We and our children and everyone else on our gift lists was made by God and for God.[2] A truly full life only comes through personally knowing and walking with our Savior.[3] As the ancient theologian Augustine said, “Our hearts are restless until they find their rest in you.” Again, gifts are good, but we must remember that no material object will bring the soul-deep satisfaction we all long for. As moms, let’s not expect our gifts to deliver more than they are able to.
We are not what we give or receive this season.

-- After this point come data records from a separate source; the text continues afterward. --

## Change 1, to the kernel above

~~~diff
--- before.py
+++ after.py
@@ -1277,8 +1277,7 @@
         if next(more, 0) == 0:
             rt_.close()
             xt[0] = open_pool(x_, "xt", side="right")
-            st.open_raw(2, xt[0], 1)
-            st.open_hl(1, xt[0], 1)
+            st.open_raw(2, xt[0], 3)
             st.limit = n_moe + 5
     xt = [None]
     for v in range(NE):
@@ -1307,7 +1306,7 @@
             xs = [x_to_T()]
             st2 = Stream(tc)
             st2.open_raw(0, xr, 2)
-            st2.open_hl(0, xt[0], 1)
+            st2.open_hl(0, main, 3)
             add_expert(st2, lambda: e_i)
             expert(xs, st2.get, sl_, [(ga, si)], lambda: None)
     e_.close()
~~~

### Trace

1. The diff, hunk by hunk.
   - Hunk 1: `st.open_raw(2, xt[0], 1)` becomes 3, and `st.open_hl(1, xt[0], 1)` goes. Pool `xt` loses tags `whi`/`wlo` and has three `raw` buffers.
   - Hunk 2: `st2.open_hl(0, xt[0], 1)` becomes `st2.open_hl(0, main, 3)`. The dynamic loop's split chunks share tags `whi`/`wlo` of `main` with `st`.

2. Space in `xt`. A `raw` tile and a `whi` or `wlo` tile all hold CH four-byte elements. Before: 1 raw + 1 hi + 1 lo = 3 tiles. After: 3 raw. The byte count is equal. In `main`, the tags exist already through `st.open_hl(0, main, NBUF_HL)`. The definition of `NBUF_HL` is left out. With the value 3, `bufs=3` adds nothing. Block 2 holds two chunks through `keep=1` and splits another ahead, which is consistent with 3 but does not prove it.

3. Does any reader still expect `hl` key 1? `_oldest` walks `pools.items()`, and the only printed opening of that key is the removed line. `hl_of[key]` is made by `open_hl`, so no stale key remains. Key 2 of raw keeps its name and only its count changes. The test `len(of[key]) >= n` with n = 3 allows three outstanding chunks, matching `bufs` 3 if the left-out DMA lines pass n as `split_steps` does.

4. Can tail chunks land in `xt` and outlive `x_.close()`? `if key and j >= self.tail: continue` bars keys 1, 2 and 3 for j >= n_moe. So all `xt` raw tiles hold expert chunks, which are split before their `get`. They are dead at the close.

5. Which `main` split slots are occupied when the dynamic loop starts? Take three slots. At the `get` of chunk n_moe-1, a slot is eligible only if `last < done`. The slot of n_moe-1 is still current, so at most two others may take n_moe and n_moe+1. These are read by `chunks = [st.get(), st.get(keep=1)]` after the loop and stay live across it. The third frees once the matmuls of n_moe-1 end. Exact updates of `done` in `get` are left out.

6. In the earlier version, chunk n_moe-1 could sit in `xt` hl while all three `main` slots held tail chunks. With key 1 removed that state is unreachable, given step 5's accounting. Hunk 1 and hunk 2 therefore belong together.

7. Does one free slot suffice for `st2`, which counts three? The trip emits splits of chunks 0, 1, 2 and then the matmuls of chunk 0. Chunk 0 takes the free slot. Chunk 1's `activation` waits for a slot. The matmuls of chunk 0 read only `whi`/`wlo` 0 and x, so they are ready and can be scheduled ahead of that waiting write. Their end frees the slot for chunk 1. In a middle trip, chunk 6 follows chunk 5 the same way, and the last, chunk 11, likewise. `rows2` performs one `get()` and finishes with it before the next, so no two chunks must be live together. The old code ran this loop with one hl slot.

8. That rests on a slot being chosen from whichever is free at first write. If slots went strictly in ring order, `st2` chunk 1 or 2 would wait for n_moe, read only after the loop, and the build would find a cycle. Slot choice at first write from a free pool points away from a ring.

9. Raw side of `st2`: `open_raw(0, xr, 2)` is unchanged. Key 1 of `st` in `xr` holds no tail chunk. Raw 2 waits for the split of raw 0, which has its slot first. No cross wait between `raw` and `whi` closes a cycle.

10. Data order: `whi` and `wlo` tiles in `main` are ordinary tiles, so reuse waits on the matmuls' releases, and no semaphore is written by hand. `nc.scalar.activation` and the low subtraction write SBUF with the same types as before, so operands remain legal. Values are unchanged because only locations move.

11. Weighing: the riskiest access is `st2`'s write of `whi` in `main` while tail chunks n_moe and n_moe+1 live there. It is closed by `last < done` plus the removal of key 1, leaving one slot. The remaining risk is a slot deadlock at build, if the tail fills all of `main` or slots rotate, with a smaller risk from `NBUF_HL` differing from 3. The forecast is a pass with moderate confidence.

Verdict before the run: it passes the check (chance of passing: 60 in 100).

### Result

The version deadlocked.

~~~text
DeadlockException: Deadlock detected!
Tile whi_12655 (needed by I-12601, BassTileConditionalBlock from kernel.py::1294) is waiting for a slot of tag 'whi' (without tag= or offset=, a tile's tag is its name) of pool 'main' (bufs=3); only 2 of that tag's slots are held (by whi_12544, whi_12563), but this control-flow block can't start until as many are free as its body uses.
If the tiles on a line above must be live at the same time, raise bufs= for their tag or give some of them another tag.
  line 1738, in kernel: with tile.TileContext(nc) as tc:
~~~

In a culture that prizes both material possessions and outward image, it’s easy to believe we are only as valuable as what we own. We can subconsciously equate our worth and place in society with what we have. It’s easy to feel less-than if our kids’ clothes or the gifts we give are off-brand. These sneaky and sinister thoughts come a hundred times a day: I need that water bottle. My kid should have that backpack. I can’t give her that candle—it’s not the nice one. Rather than allowing our pride and shame to rise and fall with what we have, let’s hold tightly to what’s true. All humans are infinitely worthy because we are made in God’s image. We who are in Christ are already accepted and that will never, ever change. Our value and worth are not in what we give or receive.
Whether we are the mom who sprints into the stores at the crack of dawn on Black Friday, “adds to cart” in PJs on Cyber Monday, or doesn’t plan gift-giving until a week before Christmas, let’s all do this: let’s minimize our exposure to what’s hurtful and maximize our exposure to what’s helpful.
Here’s what I mean. As we seek to honor the Lord and love others this shopping season, let’s minimize the messages that will derail us. Let’s reject the voices that encourage us to spend limitlessly or to wrap our identities up in what we buy or give or do. This may mean limiting time online, limiting trips to Target, or limiting visits with friends who tempt us to envy or feel less-than.
And then, let’s maximize the messages that remind us of what’s good and beautiful and true. Let’s soak in the Word that became flesh. Let’s behold the babe in the manger. Let’s rehearse over and over that only God can satisfy. Let’s place ourselves and our children under the waterfall of God’s grace and fix our eyes on him.
By all means, let’s give and do and decorate and celebrate. But we can do so from rest and love and security in our newborn King. This Christmas and always, he is enough.